[Recorded data]
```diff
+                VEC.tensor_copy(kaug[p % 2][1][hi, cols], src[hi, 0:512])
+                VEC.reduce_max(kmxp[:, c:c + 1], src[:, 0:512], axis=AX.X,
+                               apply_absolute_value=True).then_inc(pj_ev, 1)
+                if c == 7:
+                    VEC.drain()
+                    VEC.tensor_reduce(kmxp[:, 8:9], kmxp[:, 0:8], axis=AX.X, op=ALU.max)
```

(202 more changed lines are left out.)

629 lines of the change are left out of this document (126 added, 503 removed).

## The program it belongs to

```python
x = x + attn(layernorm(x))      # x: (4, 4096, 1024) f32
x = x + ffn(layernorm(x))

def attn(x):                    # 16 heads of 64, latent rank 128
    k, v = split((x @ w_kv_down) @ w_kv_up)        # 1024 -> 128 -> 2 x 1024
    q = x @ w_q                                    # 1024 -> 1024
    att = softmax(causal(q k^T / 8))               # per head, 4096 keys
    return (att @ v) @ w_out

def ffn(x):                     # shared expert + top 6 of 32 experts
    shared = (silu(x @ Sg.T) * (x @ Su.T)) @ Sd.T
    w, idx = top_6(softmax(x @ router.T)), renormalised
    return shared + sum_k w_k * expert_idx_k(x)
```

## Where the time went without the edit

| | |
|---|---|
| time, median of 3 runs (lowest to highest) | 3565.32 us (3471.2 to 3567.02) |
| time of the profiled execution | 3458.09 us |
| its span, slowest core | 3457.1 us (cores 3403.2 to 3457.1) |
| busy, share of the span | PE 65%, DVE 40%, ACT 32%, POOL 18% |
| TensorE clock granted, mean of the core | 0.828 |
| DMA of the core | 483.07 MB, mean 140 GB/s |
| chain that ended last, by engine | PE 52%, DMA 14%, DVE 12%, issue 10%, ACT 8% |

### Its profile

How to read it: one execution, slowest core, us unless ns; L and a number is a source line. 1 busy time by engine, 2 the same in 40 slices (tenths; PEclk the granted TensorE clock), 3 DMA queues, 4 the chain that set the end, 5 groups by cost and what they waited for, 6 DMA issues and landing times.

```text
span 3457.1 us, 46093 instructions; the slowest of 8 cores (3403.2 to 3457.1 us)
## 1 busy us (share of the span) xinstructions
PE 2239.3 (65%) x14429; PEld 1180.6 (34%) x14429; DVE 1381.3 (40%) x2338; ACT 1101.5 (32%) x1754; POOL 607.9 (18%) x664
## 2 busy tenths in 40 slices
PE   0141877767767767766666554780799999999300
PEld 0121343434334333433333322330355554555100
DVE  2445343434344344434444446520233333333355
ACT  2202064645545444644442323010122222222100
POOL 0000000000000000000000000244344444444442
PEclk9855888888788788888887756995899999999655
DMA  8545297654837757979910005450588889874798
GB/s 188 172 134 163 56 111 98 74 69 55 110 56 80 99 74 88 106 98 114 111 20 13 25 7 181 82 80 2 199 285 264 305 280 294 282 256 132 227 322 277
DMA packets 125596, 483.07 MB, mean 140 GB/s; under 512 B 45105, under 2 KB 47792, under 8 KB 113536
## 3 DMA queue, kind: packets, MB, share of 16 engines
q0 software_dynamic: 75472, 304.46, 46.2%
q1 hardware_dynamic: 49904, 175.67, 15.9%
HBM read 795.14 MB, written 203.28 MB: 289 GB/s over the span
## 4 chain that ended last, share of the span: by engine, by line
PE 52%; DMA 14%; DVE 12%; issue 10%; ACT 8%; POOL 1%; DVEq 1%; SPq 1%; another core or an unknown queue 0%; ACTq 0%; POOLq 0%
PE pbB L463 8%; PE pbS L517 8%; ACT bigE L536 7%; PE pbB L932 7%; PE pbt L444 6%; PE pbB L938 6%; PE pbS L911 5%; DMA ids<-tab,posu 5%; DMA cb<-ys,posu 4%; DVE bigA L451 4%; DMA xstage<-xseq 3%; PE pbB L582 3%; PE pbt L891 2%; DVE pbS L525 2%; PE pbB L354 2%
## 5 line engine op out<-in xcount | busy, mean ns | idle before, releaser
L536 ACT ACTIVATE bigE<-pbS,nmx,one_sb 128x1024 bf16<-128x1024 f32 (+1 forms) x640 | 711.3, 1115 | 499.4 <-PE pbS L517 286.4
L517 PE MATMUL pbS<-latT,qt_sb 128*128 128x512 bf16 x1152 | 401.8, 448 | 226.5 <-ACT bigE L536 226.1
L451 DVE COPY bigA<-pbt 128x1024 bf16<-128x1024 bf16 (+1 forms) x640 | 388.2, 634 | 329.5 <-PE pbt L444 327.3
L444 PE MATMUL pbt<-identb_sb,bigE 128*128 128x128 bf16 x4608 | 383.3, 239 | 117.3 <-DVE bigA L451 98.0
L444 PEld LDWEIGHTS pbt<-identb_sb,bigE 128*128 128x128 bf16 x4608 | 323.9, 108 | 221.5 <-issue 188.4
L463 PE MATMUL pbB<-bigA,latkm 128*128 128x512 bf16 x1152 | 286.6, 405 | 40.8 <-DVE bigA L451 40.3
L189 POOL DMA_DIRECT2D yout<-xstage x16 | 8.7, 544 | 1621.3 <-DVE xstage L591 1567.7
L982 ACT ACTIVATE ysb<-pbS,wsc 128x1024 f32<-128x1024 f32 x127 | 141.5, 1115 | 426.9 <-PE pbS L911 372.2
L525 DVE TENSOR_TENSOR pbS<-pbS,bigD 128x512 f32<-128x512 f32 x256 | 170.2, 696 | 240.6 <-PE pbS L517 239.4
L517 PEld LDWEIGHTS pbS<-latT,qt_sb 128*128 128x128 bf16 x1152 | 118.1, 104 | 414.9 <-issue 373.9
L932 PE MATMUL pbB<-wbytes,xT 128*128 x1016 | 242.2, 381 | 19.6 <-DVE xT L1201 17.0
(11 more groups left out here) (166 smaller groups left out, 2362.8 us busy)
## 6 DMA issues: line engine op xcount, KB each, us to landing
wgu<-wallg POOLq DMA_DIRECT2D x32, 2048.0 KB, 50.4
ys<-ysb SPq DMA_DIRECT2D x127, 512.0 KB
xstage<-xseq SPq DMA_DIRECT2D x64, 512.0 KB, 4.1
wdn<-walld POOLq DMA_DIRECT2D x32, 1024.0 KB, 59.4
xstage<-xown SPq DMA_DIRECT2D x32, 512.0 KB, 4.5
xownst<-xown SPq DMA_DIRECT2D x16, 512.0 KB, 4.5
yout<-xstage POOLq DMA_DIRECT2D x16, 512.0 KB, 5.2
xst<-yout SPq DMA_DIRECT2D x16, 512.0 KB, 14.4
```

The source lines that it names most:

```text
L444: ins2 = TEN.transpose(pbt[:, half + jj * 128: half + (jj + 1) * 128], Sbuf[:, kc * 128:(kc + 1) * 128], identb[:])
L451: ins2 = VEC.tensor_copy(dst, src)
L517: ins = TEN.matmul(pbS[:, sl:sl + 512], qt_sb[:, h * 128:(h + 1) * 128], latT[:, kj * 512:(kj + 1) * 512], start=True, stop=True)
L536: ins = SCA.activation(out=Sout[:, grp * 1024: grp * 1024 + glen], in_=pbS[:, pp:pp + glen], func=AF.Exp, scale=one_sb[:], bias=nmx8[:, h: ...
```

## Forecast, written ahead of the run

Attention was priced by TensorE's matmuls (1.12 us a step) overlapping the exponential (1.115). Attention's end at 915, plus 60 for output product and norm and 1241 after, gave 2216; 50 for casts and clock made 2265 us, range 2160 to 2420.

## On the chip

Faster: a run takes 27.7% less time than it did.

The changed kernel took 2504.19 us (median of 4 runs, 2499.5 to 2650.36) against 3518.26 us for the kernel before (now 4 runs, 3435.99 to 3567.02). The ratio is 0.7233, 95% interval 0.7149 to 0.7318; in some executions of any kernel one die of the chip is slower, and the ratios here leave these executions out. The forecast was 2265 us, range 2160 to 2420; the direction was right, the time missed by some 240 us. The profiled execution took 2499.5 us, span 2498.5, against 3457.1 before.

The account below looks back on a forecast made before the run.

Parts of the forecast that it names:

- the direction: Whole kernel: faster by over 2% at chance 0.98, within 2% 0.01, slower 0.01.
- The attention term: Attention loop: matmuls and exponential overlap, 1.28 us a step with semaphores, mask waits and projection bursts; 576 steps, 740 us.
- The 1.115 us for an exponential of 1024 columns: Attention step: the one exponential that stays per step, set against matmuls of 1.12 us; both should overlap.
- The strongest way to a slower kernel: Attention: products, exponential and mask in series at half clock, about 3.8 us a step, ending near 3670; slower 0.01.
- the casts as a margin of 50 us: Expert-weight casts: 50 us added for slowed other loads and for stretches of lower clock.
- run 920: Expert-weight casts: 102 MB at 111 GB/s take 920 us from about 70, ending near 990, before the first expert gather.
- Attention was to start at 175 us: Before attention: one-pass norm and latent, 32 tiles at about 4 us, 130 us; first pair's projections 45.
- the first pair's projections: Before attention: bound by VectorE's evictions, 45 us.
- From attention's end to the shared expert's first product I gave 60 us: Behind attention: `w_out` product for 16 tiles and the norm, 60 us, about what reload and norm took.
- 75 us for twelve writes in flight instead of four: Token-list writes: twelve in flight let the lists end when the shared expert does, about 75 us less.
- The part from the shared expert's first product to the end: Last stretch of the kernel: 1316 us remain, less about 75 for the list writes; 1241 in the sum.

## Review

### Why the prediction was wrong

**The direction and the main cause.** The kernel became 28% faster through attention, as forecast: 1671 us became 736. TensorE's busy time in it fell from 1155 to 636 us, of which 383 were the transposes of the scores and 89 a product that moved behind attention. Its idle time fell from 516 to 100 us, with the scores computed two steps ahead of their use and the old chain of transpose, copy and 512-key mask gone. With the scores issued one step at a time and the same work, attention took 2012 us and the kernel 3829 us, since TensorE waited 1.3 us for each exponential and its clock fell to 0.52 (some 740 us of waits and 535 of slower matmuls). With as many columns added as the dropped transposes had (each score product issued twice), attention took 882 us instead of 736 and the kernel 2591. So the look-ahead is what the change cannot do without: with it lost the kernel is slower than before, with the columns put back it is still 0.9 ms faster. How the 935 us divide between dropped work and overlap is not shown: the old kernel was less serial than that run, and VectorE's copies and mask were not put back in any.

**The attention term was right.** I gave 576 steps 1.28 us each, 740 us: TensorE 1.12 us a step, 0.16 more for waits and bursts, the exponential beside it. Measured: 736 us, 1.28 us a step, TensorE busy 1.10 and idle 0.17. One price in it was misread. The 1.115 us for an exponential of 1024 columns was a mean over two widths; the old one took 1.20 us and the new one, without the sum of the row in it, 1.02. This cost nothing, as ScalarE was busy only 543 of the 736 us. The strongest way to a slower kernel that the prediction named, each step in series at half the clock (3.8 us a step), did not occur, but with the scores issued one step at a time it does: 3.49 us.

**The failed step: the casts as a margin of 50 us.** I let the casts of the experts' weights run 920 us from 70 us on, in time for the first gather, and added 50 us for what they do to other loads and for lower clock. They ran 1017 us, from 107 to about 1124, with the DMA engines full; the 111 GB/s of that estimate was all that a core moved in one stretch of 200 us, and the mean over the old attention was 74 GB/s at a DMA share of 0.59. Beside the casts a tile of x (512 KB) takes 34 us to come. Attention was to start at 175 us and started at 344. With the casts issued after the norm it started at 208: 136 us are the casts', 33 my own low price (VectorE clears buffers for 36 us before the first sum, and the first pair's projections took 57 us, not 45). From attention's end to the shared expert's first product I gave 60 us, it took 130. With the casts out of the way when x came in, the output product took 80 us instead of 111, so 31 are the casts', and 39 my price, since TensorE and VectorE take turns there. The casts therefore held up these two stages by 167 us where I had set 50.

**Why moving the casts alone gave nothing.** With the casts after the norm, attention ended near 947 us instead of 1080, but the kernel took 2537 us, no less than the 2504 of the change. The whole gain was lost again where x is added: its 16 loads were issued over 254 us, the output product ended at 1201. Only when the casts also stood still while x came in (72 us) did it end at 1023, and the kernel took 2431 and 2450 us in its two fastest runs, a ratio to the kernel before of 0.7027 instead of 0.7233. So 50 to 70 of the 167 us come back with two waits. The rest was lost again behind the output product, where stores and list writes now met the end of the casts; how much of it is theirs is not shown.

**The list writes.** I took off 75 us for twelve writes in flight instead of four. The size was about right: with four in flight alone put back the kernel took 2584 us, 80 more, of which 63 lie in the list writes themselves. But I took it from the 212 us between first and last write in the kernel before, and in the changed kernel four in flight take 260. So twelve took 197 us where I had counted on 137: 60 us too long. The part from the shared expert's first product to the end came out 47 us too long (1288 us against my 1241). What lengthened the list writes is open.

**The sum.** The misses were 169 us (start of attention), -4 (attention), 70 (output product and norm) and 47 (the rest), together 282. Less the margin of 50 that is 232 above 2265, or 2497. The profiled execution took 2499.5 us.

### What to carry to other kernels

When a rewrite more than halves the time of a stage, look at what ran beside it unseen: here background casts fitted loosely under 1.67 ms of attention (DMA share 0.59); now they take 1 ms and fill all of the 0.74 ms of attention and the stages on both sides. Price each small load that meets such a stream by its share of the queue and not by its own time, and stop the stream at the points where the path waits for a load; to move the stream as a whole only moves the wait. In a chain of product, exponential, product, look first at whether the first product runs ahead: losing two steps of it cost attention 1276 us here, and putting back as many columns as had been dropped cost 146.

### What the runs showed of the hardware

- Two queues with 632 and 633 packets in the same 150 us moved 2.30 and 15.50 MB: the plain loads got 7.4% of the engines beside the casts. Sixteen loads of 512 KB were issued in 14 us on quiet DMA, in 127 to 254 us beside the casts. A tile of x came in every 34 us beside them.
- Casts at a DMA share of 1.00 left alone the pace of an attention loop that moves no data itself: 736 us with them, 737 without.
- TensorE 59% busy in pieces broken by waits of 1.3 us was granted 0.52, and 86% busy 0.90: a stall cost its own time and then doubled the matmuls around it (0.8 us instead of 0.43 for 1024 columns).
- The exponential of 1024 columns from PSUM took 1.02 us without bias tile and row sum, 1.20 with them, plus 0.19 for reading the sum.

Problem to solve:
Whenever the word "ending" shows up in a line of the entries above, copy that line.

Reply:
- The strongest way to a slower kernel: Attention: products, exponential and mask in series at half clock, about 3.8 us a step, ending near 3670; slower 0.01.
- run 920: Expert-weight casts: 102 MB at 111 GB/s take 920 us from about 70, ending near 990, before the first expert gather.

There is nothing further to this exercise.